Frases abomináveis de Lutero e que são desconhecidas dos Protestantes

09/11/2017 13:29

 

Frases abomináveis de Lutero 

e que são desconhecidas dos Protestantes

 

Cristo cometeu adultério

“Cristo cometeu adultério pela primeira vez com a mulher da fonte, de que nos fala São João. Não se murmurava em torno dele: “Que fez, então, com ela?”, depois com Madalena, depois com a mulher adúltera, que ele absolveu tão levianamente. Assim Cristo, tão piedoso, também teve de fornicar antes de morrer.” (Martinho Lutero: Tischreden, nº 1472, ed. Weimer, 11, 107)”.

 

Você pode ser um pecador e continuar no pecado

“Seja um pecador, e deixe os que vossos pecados sejam fortes, mas deixe que vossa confiança em Cristo também seja forte, e nos glorificamos em Cristo que é a vitória sobre a morte, o pecado e o mundo. Nós cometemos pecados enquanto estamos aqui, pois esta vida não é um lugar onde resida a justiça … Nenhum pecado pode nos separar d’Ele, mesmo se estivéssemos a matar ou cometer adultério milhares de vezes por dia.” (“Que os vossos pecados sejam fortes, a partir de “O Projeto Wittenberg, ‘O Segmento Wartburg”, traduzido por Erika Flores, de Saemmtliche Dr. Martinho Lutero Schriften, Carta n º 99, 1 de agosto de 1521).

 

Quem faz o bem deve ser computado como ímpio

“Estas almas piedosas que fazem o bem para ganhar o Reino dos Céus não só nunca terão sucesso, mas devem mesmo ser contadas entre os ímpios, é mais importante preservá-las contra as boas obras do que contra o pecado.” (Wittenberg, VI, 160, citado por O’Hare, em “Os fatos sobre Lutero, TAN Books, 1987, p. 122.)

 

Você pode praticar a poligamia

Confesso que não posso proibir uma pessoa de casar com várias esposas, pois isso não contradiz a Escritura. Se um homem deseja se casar com mais de uma esposa que ele deveria ser perguntado se ele está satisfeito em sua consciência de que  o faz em conformidade com a palavra de Deus. Nesse caso, a autoridade civil não tem nada a fazer sobre o assunto. ” (De Wette II, 459, ibid., Pp 329-330).

 

A Bíblia é ruim e nociva

“O livro de Ester, eu lanço no Elba. Eu sou como um inimigo para o livro de Ester, que eu gostaria que não existisse, pois judaíza demais e tem em si uma grande dose de loucura pagã.” (“Os fatos sobre Lutero, O’Hare, TAN Books, 1987).

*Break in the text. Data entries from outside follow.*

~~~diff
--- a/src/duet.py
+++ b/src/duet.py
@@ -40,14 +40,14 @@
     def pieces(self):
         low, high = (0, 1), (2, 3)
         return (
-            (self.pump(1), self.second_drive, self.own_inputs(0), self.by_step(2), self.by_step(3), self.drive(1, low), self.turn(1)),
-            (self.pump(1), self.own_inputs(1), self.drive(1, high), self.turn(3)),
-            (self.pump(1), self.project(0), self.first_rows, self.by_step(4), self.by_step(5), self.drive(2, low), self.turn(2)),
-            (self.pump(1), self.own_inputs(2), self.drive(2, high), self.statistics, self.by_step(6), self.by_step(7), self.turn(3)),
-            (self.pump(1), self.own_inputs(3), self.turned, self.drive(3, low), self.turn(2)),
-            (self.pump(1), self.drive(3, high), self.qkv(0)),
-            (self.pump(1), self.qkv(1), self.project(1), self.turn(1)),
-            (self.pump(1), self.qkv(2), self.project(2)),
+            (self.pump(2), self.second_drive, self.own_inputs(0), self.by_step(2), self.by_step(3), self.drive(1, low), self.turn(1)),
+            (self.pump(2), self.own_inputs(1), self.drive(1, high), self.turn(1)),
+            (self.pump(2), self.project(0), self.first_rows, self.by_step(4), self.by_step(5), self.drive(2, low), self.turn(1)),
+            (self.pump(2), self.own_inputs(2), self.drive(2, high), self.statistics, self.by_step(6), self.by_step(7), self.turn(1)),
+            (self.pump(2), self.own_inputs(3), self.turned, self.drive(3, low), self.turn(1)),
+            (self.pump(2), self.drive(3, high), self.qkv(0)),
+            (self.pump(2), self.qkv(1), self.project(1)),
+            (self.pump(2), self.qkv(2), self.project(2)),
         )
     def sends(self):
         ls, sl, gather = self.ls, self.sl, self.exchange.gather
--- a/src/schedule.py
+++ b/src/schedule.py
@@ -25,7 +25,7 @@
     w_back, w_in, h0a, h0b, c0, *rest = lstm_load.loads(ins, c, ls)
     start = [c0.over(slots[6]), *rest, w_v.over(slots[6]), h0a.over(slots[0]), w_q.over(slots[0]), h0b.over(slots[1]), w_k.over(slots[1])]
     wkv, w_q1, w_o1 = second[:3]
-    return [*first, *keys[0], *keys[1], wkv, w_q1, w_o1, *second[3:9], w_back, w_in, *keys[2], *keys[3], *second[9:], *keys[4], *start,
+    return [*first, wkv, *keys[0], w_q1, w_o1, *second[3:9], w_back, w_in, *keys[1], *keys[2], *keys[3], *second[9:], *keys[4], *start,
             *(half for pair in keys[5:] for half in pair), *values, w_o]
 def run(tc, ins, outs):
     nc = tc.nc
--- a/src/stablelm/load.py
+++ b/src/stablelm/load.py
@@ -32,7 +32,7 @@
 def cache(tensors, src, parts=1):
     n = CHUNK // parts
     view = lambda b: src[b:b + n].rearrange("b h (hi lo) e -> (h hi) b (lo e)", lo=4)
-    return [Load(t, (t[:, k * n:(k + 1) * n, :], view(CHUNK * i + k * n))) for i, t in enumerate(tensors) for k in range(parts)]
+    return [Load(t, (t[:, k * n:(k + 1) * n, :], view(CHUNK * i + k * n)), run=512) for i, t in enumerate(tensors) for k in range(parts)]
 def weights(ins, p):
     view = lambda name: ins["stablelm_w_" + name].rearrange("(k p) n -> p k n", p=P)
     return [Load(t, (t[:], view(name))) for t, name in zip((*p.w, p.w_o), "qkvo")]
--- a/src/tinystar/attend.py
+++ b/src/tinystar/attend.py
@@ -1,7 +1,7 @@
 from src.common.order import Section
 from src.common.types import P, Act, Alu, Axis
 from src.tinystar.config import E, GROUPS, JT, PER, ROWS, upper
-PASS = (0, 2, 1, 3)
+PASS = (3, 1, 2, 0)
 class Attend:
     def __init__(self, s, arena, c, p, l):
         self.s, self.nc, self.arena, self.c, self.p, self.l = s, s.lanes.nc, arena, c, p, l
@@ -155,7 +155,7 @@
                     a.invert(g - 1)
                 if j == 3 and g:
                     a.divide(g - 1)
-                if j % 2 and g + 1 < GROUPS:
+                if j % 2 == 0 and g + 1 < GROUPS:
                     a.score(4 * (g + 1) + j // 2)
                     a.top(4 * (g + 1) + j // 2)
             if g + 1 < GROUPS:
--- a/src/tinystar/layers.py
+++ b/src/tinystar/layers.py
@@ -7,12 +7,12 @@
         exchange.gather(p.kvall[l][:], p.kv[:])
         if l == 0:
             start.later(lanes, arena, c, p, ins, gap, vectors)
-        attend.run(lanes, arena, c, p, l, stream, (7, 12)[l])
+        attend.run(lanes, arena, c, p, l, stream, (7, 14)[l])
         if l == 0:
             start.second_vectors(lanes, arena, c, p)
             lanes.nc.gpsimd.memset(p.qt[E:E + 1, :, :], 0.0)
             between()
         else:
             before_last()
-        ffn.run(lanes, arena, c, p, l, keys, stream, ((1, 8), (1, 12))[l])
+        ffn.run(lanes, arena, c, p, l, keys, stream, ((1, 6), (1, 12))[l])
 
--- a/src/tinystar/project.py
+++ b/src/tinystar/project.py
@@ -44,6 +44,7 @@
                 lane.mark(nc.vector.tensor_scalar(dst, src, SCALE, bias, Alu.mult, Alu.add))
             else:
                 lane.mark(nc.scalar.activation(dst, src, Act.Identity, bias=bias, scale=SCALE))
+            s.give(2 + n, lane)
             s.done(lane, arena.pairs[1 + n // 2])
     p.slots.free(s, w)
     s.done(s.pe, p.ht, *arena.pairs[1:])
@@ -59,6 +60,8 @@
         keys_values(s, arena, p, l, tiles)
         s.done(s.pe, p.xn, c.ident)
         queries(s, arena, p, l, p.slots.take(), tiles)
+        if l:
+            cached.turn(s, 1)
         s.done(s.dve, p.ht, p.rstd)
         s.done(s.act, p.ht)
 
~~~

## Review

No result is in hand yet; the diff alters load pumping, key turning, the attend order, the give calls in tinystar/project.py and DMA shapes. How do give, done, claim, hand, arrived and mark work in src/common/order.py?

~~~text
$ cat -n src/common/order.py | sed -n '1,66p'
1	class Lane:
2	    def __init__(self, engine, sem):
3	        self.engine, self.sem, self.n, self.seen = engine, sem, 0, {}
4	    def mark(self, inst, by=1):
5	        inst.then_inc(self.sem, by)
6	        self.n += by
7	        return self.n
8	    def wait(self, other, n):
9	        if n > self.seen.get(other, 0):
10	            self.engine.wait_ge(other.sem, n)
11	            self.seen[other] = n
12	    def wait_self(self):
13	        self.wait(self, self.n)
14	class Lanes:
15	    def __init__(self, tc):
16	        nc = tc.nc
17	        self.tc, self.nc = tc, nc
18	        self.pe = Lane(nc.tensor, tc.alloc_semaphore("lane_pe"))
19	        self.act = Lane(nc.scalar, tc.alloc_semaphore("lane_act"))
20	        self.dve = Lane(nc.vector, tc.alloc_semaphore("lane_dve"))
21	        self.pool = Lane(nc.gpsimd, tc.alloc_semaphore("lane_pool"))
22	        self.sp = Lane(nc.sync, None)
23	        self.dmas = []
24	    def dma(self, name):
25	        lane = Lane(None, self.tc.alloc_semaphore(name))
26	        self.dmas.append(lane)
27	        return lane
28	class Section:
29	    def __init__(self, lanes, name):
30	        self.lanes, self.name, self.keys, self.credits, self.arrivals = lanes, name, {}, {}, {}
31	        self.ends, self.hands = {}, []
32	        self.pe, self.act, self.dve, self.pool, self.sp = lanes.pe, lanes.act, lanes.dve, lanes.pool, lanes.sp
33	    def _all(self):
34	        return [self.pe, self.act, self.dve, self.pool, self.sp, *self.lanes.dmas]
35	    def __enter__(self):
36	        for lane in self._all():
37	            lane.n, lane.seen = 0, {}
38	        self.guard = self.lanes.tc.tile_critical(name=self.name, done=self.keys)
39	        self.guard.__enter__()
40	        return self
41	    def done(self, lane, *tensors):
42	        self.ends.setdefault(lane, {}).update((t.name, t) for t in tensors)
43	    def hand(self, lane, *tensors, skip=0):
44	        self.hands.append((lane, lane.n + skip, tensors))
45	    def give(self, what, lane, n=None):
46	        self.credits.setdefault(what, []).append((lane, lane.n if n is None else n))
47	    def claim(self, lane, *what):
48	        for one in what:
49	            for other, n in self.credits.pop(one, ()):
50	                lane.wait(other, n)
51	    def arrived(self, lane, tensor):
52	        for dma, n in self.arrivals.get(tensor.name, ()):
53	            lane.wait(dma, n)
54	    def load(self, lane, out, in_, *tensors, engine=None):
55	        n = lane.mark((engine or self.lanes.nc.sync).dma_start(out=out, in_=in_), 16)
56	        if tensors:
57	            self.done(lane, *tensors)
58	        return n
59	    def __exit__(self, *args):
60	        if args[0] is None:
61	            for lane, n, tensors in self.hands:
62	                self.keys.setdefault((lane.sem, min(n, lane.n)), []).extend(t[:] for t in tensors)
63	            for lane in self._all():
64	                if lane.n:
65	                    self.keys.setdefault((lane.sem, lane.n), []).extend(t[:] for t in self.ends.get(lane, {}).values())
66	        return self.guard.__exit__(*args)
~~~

“… A epístola de São Tiago é uma epístola cheia de palha, porque não contém nada evangélico.” (Prefácio ao Novo Testamento, “Dillenberger. Ed, p. 19).

 

Os judeus devem ser odiados e perseguidos

“Os judeus são demônios jovens condenados ao inferno.” (“Obras de Lutero”, Pelikan, vol. XX, p. 2230).

“Que devemos, pois, fazer, nós cristãos, com esse povo rejeitado e amaldiçoado dos judeus? [...] Não podemos apagar o inextinguível fogo da ira divina [...] nem converter os judeus. [...]

Primeiro: Que se incendeiem suas sinagogas, e, quem puder, jogue enxofre e piche. E quem pudesse também lançar fogo infernal, seria igualmente bom. A fim de que Deus possa ver nossa seriedade e todo o mundo tal exemplo, de modo que se até agora temos tolerado em ignorância tais casas (em que os judeus têm blasfemado tão vergonhosamente contra Deus, nosso querido criador e pai, com seu Filho), agora lhes temos dado sua recompensa.

Segundo: Que se lhes tomem todos os seus livros — livros de oração, escritos talmúdicos, também toda a Bíblia —, sem deixar uma folha sequer, e que sejam preservados para aqueles que se converterem. [...]

Terceiro: Que lhes seja proibido, sob pena de perderem o corpo e a vida, de louvar a Deus, dar-lhe graças, orar, ensinar publicamente entre nós e em nosso país. Podem fazê-lo em seu próprio território ou onde o puderem, sem que nós cristãos precisemos ouvi-lo ou disso tomar conhecimento. [...]

Quarto: Que lhes seja proibido pronunciar o nome de Deus em nossos ouvidos, pois nós não podemos ouvi-lo ou tolerá-lo de boa consciência. [...] E quem ouvi-lo de parte de algum judeu, denuncie-o à autoridade ou lhe atire excremento de porco quando o vir, afugentando-o. Ninguém seja misericordioso ou bondoso nesse particular, pois estão em jogo a honra de Deus e a salvação de todos nós” (Martinho Lutero in “Dos judeus e de suas mentiras”).